I had been studying since January this year to prepare for my exams in April, that got postponed to July and then last week, I got news that they were cancelled. Initially I was shocked, then I was happy that I didn’t have to spend the rest of my lockdown studying. I was frolicking around that I had graduated by default. I decided to take some rest and probably do everything I ever wanted to do.
But to my dismay, I found that I was absolute rubbish in spending my leisure time without a plan. I didn’t have the patience to sit and binge watch (Mad respect to those who can.) Neither did I want to write, read or even draw. Added to this lack of aim was my anxiety towards competitive exams that may or may not be held. To combat this situation my first instinct was to chalk out a plan to start my preparation for exams while trying to strike a balance with creativity. I even made one I was happy with, however, another obstacle faced me and this was one of my own making.

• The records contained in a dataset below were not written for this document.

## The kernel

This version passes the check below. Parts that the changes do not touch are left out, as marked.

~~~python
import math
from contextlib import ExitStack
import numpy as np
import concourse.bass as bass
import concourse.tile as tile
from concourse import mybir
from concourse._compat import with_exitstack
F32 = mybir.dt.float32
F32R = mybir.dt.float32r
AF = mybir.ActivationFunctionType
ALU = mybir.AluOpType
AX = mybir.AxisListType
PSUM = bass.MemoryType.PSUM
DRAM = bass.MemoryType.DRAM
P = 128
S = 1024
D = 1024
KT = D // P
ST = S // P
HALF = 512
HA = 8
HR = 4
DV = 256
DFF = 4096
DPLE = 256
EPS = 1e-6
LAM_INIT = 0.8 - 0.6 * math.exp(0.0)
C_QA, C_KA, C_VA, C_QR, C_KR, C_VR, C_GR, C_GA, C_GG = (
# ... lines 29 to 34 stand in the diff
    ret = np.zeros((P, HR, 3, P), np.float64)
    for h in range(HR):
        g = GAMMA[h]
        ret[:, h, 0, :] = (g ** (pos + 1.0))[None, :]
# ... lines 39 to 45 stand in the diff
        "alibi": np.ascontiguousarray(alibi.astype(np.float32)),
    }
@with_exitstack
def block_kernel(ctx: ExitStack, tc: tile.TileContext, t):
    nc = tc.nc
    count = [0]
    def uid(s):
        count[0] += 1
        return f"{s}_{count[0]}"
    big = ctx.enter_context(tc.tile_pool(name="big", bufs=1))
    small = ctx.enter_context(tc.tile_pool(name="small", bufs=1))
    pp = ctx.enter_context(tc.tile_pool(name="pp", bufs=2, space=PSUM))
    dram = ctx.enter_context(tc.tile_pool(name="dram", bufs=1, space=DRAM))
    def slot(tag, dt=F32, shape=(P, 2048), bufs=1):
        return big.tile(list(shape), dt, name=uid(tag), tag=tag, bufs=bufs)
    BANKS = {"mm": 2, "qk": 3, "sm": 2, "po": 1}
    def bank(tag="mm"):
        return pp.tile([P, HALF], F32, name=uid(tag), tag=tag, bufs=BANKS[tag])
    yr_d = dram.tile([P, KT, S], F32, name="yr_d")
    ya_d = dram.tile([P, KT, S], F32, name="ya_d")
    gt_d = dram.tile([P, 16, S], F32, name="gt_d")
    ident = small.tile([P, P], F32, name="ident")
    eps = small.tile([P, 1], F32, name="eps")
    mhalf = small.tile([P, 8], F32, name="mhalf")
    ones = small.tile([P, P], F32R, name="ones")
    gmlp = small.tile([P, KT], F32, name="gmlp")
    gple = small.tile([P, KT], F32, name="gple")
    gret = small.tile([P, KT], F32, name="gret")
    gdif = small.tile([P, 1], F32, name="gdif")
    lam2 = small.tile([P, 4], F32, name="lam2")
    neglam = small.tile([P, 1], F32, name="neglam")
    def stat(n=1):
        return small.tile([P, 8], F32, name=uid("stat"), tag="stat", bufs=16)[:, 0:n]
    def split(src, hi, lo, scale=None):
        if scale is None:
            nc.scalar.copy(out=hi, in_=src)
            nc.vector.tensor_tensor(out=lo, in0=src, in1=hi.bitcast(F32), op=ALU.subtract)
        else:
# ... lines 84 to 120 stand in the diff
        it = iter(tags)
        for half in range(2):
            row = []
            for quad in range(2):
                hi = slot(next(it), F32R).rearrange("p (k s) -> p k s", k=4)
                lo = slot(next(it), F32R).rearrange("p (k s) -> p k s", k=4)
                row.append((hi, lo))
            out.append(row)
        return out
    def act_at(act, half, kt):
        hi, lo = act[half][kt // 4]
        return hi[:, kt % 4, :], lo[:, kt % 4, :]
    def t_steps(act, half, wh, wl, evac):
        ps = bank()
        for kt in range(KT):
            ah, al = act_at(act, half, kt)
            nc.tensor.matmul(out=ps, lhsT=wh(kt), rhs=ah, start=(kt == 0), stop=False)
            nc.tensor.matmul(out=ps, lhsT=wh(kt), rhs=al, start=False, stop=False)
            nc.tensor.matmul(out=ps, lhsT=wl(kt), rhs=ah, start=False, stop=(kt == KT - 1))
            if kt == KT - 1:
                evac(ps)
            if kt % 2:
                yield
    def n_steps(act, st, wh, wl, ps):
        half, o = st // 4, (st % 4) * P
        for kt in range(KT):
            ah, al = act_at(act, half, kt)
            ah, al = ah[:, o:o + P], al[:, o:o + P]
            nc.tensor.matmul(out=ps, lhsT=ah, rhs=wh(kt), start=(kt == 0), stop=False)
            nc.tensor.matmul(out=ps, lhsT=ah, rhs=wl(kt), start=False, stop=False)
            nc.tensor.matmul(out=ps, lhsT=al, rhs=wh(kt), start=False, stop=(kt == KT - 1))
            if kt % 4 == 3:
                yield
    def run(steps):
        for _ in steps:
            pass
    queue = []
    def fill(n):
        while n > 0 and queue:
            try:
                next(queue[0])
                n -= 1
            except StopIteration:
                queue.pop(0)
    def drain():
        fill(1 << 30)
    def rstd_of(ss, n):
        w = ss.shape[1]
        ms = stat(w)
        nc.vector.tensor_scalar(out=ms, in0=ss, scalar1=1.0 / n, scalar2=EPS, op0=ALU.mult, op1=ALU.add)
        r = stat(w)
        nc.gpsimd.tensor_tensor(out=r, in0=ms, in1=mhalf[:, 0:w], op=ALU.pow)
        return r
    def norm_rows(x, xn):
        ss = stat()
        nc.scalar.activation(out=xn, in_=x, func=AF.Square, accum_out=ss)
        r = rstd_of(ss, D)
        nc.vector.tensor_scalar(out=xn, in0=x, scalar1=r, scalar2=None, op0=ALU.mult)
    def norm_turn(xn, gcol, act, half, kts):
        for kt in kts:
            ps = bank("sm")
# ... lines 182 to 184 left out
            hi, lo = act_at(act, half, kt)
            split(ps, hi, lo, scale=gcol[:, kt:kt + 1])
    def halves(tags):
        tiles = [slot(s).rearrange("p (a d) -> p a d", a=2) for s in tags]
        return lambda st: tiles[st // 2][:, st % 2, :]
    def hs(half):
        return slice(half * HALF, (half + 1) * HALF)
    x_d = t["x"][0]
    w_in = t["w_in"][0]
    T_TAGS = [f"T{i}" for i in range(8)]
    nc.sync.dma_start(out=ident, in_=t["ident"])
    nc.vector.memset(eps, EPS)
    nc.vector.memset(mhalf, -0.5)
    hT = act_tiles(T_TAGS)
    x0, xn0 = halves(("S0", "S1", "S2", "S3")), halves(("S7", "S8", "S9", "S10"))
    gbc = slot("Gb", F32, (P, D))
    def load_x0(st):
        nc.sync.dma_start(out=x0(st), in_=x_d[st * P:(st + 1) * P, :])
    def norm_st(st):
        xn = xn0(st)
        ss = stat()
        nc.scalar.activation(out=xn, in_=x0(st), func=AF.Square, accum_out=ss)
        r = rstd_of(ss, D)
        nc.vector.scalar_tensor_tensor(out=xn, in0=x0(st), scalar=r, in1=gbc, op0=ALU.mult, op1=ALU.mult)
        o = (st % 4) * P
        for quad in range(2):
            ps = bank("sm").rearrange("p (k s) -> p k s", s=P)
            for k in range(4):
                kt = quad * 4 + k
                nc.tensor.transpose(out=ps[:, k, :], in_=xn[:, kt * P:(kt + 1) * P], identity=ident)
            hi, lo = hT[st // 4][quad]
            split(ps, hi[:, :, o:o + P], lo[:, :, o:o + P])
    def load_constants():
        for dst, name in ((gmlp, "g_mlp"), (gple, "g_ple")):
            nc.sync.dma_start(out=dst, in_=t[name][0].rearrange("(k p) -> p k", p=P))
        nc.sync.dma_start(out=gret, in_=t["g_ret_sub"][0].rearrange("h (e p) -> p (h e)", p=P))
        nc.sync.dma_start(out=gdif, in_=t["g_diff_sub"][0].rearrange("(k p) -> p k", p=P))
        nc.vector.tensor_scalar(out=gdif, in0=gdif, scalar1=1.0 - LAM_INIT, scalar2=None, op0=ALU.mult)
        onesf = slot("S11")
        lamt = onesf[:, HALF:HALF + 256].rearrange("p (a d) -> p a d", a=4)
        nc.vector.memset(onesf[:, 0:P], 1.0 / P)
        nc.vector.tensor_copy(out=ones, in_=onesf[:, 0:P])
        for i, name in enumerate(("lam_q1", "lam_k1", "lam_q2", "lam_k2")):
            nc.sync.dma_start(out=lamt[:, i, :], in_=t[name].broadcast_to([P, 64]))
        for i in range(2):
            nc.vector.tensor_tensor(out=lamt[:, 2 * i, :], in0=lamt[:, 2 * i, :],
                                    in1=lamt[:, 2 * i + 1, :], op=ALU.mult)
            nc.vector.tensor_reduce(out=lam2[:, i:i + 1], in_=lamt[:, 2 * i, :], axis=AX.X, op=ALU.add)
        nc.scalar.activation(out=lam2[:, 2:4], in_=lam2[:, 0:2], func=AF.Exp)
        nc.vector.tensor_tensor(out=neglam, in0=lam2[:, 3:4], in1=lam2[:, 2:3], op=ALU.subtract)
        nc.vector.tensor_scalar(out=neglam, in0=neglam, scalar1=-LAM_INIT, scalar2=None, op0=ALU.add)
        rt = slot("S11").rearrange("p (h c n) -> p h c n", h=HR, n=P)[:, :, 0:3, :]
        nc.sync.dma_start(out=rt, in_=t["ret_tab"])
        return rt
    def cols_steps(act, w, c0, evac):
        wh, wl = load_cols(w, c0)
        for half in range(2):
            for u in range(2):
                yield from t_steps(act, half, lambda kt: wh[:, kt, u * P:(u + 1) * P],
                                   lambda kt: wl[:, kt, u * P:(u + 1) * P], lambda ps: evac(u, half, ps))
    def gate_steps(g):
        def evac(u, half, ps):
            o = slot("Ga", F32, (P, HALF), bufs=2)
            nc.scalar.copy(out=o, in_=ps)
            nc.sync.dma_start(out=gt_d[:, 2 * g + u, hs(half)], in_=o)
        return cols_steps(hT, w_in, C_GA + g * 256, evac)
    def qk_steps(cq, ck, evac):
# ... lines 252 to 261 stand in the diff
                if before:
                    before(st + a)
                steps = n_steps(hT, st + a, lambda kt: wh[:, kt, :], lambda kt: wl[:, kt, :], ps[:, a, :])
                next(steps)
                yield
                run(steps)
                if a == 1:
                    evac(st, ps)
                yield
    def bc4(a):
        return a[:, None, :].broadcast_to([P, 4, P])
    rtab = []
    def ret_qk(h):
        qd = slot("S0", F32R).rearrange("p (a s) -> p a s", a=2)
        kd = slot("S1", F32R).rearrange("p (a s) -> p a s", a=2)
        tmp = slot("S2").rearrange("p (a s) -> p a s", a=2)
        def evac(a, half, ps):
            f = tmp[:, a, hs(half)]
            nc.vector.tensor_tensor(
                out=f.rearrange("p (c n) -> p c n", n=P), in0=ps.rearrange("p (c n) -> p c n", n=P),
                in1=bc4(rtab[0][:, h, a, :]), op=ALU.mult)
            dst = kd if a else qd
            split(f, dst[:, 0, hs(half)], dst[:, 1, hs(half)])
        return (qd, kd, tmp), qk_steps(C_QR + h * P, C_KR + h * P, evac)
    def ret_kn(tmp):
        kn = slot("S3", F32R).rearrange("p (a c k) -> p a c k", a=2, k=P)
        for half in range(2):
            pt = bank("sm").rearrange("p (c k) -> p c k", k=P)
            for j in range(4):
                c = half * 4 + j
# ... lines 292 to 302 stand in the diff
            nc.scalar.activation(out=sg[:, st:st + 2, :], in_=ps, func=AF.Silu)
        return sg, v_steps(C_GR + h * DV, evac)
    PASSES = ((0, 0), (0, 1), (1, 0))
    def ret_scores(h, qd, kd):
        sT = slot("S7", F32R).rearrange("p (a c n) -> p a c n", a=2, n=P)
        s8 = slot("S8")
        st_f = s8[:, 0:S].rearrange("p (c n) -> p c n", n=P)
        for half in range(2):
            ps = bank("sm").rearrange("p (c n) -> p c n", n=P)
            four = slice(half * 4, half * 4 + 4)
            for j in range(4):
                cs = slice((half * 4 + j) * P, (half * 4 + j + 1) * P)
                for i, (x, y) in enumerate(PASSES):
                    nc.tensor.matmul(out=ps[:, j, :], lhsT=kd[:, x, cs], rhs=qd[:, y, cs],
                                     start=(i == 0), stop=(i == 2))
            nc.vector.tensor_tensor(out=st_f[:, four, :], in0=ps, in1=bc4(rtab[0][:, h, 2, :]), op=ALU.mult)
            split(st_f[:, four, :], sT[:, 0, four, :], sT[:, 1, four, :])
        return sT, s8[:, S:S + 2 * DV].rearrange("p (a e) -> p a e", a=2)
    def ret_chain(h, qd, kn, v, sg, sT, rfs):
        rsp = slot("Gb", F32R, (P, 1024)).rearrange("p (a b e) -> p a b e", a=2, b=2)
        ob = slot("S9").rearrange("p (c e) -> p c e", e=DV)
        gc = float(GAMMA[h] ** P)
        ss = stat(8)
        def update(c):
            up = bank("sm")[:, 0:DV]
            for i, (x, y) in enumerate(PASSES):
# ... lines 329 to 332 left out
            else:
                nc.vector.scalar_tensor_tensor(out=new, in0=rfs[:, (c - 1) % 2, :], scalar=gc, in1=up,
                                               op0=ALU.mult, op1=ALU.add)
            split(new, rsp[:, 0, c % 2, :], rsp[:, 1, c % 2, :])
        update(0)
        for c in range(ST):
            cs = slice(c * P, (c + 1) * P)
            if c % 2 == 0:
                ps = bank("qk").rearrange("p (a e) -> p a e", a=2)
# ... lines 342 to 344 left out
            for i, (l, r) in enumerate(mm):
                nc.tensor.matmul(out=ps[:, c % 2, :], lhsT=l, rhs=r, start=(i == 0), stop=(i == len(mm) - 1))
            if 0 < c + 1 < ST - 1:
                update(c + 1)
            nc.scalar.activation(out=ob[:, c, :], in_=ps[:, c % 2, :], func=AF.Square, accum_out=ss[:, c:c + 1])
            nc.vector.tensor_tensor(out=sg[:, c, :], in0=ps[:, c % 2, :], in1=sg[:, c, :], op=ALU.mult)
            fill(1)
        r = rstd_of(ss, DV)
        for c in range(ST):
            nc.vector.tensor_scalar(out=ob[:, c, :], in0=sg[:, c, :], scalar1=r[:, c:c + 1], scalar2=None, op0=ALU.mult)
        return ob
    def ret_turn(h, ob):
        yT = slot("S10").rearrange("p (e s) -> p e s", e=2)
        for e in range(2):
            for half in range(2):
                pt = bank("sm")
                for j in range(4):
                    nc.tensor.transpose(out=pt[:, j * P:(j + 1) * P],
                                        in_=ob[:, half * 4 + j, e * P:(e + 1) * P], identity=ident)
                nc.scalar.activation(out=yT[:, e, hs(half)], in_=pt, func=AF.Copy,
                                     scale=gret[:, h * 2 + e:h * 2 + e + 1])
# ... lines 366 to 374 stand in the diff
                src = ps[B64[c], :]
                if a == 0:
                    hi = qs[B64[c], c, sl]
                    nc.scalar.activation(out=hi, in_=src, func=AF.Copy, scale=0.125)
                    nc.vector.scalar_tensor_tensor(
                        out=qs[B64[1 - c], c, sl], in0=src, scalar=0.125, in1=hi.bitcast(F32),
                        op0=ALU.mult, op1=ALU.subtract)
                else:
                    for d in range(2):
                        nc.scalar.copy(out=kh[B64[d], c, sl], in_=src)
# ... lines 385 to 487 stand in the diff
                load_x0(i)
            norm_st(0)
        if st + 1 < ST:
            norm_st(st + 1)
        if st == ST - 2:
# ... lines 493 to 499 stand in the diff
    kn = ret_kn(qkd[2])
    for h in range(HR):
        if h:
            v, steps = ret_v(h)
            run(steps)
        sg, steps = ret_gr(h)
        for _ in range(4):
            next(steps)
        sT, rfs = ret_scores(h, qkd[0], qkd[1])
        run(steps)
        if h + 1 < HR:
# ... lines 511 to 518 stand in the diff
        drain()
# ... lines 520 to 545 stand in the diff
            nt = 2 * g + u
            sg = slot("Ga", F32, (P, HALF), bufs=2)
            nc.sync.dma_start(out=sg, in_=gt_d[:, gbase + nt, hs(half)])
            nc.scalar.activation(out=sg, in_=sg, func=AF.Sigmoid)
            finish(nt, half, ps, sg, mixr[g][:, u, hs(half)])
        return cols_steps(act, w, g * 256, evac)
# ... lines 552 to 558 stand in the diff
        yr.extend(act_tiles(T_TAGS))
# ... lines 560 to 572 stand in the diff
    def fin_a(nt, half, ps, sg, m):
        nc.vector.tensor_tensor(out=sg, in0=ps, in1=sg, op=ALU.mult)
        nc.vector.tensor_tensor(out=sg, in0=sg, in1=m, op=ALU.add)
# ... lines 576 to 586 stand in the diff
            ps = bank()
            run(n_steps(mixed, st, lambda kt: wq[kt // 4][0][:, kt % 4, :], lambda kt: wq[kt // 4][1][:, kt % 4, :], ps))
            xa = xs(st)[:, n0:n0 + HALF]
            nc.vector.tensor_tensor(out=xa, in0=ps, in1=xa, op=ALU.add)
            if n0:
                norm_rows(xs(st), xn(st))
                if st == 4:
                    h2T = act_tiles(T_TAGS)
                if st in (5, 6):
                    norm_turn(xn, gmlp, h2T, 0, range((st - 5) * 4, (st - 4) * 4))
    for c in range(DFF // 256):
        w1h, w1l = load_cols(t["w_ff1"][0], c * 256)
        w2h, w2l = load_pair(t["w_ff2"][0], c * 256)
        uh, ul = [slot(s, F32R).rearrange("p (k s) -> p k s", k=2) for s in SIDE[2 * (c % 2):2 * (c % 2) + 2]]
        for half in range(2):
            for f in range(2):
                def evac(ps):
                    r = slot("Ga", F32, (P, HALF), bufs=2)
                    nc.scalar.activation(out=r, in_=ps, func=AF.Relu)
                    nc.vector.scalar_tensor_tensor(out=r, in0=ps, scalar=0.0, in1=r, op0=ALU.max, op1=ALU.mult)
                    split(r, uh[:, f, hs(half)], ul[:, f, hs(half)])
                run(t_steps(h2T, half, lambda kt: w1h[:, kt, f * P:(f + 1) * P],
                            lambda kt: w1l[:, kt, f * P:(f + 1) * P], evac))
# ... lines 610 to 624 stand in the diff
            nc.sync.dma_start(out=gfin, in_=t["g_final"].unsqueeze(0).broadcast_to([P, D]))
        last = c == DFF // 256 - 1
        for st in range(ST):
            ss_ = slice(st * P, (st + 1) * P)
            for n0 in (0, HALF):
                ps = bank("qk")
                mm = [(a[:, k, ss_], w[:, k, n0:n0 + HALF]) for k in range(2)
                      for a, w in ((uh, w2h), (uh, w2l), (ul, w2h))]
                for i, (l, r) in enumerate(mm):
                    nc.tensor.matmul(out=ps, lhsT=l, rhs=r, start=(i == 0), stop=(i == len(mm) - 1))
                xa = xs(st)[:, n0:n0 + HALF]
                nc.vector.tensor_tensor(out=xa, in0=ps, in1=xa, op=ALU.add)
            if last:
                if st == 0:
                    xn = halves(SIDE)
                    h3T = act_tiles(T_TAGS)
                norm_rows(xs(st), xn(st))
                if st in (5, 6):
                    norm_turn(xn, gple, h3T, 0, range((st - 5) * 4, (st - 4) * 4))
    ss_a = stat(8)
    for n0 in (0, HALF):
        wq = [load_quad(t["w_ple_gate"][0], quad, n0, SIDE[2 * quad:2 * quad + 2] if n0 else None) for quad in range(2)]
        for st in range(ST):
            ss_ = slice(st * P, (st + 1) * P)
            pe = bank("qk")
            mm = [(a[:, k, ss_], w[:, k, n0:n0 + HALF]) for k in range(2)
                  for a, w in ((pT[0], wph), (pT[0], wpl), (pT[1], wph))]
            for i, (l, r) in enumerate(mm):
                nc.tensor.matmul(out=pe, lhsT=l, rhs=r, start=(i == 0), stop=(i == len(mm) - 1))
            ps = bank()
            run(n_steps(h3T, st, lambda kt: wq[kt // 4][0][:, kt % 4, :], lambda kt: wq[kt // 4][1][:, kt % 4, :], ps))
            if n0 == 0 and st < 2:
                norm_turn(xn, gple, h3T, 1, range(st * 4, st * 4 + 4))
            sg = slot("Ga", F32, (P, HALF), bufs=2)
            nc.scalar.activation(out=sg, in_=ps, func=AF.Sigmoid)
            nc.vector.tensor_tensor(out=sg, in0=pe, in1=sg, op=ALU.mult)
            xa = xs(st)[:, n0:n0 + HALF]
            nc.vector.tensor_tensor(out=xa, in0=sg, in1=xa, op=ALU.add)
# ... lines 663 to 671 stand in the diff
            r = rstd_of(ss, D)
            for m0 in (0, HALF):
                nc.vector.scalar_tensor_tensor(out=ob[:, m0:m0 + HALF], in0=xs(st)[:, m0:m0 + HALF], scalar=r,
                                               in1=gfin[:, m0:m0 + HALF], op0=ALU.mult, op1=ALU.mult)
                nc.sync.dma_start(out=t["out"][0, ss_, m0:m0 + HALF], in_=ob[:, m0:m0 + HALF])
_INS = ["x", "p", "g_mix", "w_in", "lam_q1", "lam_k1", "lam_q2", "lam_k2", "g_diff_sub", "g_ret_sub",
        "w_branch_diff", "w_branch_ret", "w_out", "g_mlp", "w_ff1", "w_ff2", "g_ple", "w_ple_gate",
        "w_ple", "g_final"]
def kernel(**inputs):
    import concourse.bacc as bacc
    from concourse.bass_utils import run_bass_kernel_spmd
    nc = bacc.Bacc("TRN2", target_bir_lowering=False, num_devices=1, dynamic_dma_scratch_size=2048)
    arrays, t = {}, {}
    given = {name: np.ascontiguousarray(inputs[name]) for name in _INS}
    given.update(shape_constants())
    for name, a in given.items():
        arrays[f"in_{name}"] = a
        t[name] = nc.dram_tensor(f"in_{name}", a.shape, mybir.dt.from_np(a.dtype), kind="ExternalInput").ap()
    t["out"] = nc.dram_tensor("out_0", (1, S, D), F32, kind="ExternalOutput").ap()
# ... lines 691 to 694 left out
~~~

I always thought preparing for competitive was a herculean task because of the level of difficulty of questions but I found that the exams were hard to crack as many students like myself were unable to find the motivation to study. While I enjoy learning law, learning without a reward in near future is very hard for me and I believe I have asked myself “why am I doing this?” more times in the last week than I have done in the entire five years of my law school.
Thus, the lack of discipline to study and motivation haunted me every second of the last week until I had an epiphany while playing with my beautiful cat – Chitraangada (lovingly called as Chitraa)
Three years ago, Chitraa was born in our house along with two other kittens, unfortunately, she was the runt of the litter and was abandoned by her mother when she could not even drink milk properly and wobbled while she walked. I remember her crying in hunger and searching for her mother. We gave her food and took her in. We were as afraid of her as she was of us, it was a new experience for everyone. We now had the duty of teaching her the proper etiquettes of a cat.
We started with potty training and to our surprise she learnt it in the span of two hours (her children took three months. Oh god, the frustration.) Since she was a stray cat, she went out a lot and thereby got stuck in trees and roofs a lot, almost 5-6 times every day. It took her longer since she had to figure out the routes herself, but when she did she hardly ever got stuck.
Similarly, being a predator we expected her to bring home dead animals but the first time she bought a dead lizard, we were so horrified that we had to explain to her that she need not kill to give us presents, she interpreted this as bringing animals alive. So, whenever she wanted something, she would catch the prettiest and biggest jewel bug and submit it at my mother’s feet (my mother screamed, no surprise). We let this continue until one day she bought in a bat and let it free in the house. She received thorough reprimanding that day and rarely if ever brings in animals and at least never dead ones.
While the above anecdote may make her look like a fearless predator, the truth is she didn’t know how to hunt and it was only through daily practice (with me bearing the brunt of her claws and teeth) that she was able to gain absolute control over her body.
Even on the day I had the epiphany, she was still practicing with me despite being so proficient. And it struck to me that all the skills she had learnt over the past few years – she was consistently and without fail upgrading them on a daily basis because it were essential for her survival. She knows how important it is for her skills to be top-notch. And for the same reasons I need to study and prepare for my future.
Thus, Chitraa helped me find my lost motivation.